I felt the same way about giving up nursing. She's my first and I never expected I would love nursing her as much as I did but it was amazing and I wasn't ready for her to stop. It took time but I found that we bonded in other ways. And she grew up so much since then. She's started saying mum mum when she wants to eat and "up" when she wants to be picked up. So now the only thing that sucks about not nursing her is that my chest shrunk and is now even smaller than it was pre-baby. Bra shopping is literally the worst!

 
At December 29, 2014 at 9:07 PM , Blogger Unknown said...

This is one of my absolute favorite posts of yours to date. I always get a kick out of your humor, and honesty. Today, I felt like you spoke directly to me. So many of the feelings you are feeling/felt I can relate to. It's an amazing gift for someone to share their honest truths at the exact time I need to hear them. I have been struggling with letting go of the control over weaning Jade. It's an unimaginable bond that I'm not ready to end. I realized that it isn't about "us" as much as it is about them. There are so many emotions that arise, but it's a stone they must cross at some point. Thank you for giving me another perspective. So thankful for your stories and honesty!

 
At December 31, 2014 at 9:42 AM , Blogger Unknown said...

Thanks for this sweet comment! I really appreciate your words of encouragement. Every stage is so beautiful, and it is good to focus on every moment! Good luck with your weaning. (Also, it is awesome to have my body back finally!)

 
At December 31, 2014 at 9:44 AM , Blogger Unknown said...

It is such a crazy transition. I love how you point out that you were able to bond in other ways and cherish those moments. Also, I totally feel you on the boob situation! Rocks in tube socks at best, ha! ;)

 
At December 31, 2014 at 9:45 AM , Blogger Unknown said...

Thanks so much, Kerri! This is why I blog and I am so happy I was able to speak to you on a personal level. It is absolutely a control thing, as much as I hate to admit that, so I suppose it is harder for us "control freaks." Sending love and thoughts your way during this transition! xo

 
At December 31, 2014 at 3:02 PM , Blogger Madi said...

this was beautiful.

 
At January 4, 2015 at 12:09 PM , Blogger MrsMuddamalle said...

This post was so encouraging. I have had a love hate relationship with weaning. I get excited for their independence and of course having my body back, but it's horrible at the same time. You're little baby isn't a little baby anymore. You have to reevaluate what works for your child at every season and it can be stressful. Thank you for encouraging is in these difficult seasons and sharing your story with us!

 
At January 4, 2015 at 4:55 PM , Blogger Christine said...

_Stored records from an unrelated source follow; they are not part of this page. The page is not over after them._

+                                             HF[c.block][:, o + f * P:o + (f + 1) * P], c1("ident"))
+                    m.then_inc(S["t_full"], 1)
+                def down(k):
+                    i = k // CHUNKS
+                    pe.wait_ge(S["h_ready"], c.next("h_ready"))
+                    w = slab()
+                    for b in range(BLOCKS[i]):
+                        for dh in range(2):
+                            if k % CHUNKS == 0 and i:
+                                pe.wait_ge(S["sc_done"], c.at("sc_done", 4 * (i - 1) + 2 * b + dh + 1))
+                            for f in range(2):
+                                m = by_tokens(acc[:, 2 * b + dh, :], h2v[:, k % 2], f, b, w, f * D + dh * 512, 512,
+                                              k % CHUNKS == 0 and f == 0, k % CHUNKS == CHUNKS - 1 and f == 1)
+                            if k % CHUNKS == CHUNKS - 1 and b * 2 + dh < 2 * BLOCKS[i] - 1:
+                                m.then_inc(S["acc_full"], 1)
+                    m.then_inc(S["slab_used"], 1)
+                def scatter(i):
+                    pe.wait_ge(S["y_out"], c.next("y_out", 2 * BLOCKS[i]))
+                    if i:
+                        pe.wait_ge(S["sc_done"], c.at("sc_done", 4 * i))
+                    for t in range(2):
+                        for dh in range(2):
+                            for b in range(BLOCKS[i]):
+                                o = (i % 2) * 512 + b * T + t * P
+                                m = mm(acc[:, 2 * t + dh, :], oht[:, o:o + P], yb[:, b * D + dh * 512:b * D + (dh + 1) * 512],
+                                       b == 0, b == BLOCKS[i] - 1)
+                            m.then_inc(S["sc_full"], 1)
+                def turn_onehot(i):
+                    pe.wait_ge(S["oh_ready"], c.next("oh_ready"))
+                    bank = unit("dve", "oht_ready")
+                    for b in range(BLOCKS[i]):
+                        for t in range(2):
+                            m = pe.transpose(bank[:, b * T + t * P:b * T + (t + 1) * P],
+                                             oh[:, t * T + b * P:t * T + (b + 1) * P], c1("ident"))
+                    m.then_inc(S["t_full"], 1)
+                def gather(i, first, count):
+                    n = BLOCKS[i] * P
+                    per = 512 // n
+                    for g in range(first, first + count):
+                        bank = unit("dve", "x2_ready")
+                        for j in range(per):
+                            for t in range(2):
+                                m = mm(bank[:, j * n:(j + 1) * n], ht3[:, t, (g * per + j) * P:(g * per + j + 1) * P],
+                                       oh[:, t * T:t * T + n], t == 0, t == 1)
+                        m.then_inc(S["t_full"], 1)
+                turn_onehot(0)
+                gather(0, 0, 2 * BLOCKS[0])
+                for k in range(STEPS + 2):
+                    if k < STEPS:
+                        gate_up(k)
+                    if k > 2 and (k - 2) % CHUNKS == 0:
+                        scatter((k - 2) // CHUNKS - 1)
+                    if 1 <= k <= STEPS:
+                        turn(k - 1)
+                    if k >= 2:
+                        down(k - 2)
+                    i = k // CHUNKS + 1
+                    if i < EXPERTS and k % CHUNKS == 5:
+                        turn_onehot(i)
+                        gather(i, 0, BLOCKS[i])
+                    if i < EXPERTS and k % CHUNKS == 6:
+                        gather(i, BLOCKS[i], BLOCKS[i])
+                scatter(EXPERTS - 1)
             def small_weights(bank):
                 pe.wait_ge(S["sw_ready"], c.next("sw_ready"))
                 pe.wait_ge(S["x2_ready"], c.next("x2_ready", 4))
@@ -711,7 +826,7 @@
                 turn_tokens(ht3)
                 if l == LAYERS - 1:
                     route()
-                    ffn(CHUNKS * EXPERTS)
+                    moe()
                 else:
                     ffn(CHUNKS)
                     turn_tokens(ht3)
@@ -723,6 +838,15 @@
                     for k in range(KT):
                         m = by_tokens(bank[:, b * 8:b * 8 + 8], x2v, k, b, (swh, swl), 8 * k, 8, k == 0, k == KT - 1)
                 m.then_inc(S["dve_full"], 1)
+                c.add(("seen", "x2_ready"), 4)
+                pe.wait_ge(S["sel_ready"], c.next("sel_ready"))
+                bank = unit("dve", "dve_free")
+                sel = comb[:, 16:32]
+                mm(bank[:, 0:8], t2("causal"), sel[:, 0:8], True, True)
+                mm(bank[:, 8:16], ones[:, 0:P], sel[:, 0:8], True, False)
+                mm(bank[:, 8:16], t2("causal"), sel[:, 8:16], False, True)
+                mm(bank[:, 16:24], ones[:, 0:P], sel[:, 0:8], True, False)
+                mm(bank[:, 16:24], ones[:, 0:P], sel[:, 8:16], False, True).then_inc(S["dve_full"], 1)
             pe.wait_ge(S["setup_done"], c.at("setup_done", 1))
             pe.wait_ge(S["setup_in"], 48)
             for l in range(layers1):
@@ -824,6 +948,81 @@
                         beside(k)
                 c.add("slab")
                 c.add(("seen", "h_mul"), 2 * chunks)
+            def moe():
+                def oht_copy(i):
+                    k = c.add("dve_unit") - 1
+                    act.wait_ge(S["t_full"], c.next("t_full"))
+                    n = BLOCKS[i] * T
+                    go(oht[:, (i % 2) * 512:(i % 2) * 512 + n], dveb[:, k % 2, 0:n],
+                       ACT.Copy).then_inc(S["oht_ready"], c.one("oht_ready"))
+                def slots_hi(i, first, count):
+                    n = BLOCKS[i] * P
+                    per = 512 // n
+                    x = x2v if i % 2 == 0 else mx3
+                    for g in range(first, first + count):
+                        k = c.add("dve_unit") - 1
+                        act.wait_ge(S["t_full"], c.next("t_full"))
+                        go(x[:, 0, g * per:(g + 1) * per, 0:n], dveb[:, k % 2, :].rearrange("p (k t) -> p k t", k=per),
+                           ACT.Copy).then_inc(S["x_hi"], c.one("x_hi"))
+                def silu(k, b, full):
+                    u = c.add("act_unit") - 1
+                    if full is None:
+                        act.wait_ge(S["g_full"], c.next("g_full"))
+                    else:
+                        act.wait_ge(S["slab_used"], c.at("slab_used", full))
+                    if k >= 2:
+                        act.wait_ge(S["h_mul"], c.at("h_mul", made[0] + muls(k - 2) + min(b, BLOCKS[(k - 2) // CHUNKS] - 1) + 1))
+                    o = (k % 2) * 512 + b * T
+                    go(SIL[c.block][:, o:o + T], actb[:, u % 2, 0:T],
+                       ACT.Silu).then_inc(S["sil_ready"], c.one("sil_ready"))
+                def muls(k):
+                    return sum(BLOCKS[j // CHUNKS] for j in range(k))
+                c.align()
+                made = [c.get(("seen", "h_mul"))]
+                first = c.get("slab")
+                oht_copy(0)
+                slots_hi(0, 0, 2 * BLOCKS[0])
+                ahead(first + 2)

I have a eight-month-old and, up until recently, have been looking forward to weaning (I'm a teacher and pumping at work has been a huge pain). I plan on starting around a year and am now starting to realize that some grief will accompany the relief.

 
At January 8, 2015 at 9:29 PM , Blogger Erin @ Love, the Campbells said...

Weaning totttttally sucks. My pump recently stopped working and ever since then my milk has slowly decreased to where I can only feed addison twice a day and it's completely devestating. Different situations but I'm being forced to quit too (just not by her) and I don't want to in the least. And yes I am so with you on the ripe age of 12/18 months. Addison is only 11 months right now but I can tell I have a rough patch with her coming up right around the corner with whining and frustration on her part.